(Reuters) - U.S. funds recommended trimming equity allocations in January as they wait for President Donald Trump to announce the infrastructure spending and tax cuts he promised during his election campaign.
Following Trump’s shock victory in the race for the White House in November, U.S. stock markets have hit record highs on expectations he would cut taxes and regulation.
But major U.S. stock indexes posted their largest daily drop this year on Monday as a curb on immigration ordered by Trump reminded investors that some of the U.S. president’s promised policies are not market-friendly.
The Dow Jones Industrial Average .DJI closed 0.6 percent lower on Monday, its largest one-day percentage drop since October.
Recommended equity allocations were cut to a three-month low of 52.2 percent from 52.7 percent in December, the survey of 13 fund managers conducted from Jan. 17 to 30 showed.
Funds left allocations to bonds and property largely unchanged, while a search for yield led to a slight increase in alternative investments such as hedge funds and commodities.
Recommended cash allocations were cut to 3.9 percent from 4.3 percent in December.
Funds increased bets in favor of high-yield securities at the expense of government and investment-grade bonds.
“The ‘animal spirits’ dynamic coming out of the Trump victory continues to be flagged as a big tailwind for equities,” wrote Alan Gayle, director of asset allocation at RidgeWorth Investments.

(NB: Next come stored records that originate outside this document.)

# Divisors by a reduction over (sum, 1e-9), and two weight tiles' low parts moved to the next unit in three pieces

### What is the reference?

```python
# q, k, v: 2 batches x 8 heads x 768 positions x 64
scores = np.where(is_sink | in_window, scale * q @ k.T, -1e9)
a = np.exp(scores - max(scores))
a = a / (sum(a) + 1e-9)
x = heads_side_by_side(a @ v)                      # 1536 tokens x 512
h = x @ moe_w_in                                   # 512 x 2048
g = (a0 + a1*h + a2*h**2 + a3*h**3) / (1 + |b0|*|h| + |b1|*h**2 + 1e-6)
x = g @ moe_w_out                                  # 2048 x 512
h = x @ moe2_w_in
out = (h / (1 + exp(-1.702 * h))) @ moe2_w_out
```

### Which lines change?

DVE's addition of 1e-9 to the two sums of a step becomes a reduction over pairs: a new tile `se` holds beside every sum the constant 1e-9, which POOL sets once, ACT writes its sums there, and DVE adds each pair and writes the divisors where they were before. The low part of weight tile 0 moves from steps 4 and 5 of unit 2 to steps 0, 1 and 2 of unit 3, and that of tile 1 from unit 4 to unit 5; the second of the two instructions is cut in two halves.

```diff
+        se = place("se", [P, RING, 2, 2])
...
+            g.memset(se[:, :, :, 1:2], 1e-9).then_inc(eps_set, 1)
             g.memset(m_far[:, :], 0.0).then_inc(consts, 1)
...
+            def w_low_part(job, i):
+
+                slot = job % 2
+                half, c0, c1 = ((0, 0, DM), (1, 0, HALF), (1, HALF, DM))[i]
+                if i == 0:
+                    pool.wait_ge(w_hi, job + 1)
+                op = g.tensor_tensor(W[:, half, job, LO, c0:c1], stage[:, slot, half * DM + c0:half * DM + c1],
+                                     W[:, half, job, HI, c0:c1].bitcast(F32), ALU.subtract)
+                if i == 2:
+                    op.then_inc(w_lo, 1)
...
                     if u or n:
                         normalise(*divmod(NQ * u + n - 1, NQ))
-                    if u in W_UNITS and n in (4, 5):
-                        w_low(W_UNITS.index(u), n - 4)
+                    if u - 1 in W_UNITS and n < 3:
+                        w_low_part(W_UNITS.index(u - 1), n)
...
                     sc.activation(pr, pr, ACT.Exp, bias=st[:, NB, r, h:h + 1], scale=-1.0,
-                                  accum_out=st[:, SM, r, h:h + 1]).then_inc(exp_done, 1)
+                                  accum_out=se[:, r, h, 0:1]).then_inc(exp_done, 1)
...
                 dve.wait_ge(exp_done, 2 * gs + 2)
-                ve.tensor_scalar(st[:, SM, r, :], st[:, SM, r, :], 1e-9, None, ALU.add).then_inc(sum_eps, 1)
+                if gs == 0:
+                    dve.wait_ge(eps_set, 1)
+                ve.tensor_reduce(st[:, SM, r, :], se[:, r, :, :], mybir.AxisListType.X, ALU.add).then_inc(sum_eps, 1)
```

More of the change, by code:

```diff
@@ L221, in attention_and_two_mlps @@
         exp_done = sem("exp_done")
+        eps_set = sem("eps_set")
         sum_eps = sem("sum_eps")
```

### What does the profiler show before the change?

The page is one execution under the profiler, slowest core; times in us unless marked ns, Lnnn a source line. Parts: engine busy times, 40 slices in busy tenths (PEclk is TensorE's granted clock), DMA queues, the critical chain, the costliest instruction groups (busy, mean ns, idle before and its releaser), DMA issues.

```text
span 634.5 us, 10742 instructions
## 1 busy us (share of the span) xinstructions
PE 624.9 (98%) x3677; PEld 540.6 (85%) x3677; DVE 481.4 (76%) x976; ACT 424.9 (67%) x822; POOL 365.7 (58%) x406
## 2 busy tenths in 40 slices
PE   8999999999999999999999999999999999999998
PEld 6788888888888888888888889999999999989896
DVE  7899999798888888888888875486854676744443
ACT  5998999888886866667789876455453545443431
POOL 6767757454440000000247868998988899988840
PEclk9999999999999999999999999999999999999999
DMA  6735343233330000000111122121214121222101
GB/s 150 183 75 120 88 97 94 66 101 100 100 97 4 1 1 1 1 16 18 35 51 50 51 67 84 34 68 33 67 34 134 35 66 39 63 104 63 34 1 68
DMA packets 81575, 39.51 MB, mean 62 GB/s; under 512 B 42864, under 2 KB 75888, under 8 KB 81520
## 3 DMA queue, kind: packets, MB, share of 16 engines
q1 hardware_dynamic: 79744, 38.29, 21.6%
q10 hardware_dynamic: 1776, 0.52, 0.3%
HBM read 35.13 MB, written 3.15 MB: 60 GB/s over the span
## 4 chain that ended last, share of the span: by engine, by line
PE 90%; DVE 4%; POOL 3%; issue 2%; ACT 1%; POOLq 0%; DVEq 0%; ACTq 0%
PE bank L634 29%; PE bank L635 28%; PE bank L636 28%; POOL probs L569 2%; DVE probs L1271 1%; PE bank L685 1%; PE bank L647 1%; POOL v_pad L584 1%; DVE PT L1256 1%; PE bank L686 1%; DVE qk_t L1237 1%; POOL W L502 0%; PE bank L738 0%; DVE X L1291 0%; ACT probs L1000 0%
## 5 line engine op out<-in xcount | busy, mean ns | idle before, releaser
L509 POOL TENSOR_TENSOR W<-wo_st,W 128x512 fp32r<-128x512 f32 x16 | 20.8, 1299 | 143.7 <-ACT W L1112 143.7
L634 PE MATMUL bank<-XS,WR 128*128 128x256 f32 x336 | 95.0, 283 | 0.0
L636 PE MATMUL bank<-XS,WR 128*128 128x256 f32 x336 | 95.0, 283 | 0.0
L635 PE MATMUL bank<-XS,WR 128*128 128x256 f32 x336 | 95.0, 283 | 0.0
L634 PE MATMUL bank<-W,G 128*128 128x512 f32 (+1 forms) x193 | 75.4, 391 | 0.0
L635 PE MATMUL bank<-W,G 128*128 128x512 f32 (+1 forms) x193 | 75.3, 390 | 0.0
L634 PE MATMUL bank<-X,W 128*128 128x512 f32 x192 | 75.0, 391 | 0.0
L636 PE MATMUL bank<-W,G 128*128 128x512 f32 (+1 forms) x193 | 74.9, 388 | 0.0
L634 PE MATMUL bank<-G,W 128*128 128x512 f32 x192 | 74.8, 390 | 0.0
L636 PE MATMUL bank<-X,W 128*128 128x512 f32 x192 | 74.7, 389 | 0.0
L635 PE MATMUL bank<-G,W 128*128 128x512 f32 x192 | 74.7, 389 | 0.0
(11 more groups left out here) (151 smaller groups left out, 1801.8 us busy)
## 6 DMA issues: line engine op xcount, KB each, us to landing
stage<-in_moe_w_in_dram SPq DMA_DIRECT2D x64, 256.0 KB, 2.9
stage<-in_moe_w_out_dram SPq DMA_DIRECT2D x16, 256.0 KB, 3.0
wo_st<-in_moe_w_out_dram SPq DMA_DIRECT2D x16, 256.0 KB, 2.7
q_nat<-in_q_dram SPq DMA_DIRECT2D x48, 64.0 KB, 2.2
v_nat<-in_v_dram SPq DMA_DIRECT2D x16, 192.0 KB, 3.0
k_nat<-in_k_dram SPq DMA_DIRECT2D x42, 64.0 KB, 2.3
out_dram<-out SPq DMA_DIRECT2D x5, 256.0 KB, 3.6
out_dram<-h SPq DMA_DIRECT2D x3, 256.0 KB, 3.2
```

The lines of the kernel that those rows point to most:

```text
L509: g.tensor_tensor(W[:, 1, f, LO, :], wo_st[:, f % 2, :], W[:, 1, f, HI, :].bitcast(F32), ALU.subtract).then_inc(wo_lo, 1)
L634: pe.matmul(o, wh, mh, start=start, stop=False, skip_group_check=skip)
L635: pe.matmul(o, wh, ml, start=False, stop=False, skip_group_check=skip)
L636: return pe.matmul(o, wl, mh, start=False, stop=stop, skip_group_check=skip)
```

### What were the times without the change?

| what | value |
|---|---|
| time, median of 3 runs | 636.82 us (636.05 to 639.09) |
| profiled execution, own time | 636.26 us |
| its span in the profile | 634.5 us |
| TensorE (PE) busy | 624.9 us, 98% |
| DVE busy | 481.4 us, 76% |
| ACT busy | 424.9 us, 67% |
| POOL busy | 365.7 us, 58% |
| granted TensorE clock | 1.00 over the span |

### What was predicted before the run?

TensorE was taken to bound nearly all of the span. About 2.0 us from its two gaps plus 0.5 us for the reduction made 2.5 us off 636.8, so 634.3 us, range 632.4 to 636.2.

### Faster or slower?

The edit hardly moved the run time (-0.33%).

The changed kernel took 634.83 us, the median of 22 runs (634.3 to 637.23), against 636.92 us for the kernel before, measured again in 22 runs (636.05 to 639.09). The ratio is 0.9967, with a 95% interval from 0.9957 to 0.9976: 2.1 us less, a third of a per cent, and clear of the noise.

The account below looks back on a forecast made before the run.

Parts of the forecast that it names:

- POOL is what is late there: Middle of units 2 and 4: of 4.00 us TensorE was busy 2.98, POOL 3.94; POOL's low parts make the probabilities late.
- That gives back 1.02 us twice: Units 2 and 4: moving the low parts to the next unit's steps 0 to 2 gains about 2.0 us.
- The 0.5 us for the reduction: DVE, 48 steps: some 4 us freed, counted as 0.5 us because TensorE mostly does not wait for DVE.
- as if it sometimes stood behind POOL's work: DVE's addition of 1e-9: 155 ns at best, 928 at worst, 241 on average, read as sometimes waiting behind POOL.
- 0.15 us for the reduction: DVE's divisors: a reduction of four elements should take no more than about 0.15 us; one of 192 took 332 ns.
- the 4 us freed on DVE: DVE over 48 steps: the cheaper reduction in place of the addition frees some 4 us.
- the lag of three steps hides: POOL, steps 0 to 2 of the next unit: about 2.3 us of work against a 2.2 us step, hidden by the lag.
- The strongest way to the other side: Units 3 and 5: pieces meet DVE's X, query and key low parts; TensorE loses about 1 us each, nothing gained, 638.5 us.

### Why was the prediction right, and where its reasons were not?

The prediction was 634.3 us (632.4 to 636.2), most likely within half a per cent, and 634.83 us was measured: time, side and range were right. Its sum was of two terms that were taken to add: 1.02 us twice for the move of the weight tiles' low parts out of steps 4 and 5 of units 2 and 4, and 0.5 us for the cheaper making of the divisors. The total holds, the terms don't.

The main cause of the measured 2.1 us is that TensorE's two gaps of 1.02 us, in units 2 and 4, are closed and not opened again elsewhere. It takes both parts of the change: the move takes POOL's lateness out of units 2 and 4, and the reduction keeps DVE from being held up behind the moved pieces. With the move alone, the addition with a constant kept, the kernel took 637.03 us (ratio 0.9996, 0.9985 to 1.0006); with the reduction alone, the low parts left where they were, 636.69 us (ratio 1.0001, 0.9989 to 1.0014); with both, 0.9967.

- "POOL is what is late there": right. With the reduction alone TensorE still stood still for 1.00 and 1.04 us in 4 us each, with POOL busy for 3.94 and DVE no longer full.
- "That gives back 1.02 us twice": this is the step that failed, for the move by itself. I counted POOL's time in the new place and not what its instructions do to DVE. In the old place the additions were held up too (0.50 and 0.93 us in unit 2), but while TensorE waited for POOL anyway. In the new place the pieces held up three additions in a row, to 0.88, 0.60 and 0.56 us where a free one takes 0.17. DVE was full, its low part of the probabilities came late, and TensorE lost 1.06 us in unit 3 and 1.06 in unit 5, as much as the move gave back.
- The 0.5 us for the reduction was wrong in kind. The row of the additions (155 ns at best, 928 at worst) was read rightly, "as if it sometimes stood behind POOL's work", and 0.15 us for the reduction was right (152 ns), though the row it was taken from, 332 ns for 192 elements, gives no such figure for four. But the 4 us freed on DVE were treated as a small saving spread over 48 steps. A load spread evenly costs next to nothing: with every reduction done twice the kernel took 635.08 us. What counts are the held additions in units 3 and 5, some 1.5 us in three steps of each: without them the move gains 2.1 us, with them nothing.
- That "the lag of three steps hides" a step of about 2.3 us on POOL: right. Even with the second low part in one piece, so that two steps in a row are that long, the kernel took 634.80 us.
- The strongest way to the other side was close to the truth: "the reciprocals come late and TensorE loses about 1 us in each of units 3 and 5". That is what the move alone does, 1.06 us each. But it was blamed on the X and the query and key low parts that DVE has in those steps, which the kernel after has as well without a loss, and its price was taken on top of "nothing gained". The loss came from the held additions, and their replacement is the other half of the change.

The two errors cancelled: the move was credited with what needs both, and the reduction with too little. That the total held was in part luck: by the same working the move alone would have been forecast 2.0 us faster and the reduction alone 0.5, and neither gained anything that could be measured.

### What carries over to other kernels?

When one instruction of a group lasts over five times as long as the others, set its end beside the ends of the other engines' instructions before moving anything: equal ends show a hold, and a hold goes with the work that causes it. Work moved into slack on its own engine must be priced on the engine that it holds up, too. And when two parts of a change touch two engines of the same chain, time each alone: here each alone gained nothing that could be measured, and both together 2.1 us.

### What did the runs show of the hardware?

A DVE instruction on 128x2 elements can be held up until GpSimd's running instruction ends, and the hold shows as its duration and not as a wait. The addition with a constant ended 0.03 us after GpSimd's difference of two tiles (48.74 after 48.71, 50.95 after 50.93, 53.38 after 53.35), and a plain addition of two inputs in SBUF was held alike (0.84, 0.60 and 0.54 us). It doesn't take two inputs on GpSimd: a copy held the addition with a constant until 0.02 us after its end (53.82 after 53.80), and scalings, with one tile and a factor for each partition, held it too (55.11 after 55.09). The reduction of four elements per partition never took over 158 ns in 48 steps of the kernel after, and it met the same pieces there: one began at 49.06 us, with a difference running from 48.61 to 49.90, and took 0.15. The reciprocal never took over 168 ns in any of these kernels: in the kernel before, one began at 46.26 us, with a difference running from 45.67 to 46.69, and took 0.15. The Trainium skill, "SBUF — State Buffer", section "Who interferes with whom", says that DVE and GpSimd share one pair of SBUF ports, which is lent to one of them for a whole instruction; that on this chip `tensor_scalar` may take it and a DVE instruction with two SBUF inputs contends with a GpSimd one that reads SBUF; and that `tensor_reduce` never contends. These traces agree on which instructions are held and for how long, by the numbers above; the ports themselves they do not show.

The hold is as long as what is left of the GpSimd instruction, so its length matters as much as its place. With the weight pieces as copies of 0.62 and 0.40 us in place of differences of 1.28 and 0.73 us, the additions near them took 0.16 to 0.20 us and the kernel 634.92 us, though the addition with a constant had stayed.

“But while confidence can be a powerful tailwind, it ultimately must be validated by results. The early focus on ACA could delay potential positives from tax reform and infrastructure spending.”
Since taking office, the president’s focus has been on immigration and weakening the Affordable Care Act, the health insurance program also known as Obamacare.
Markets have priced in only a 4 percent chance the U.S. Federal Reserve raises interest rates this week, its first meeting since Trump took office on Jan. 20. All 106 economists in a Reuters poll were unanimous in not expecting any hike. (reuters://realtime/verb=Open/url=cpurl://apps.cp./Apps/cb-polls?RIC=USFOMC%3DECI)
“We believe that Federal Reserve monetary policy will err on the side of accommodation while potentially supportive fiscal and regulatory proposals are discussed and possibly implemented by the new Congress and Administration,” Gayle said.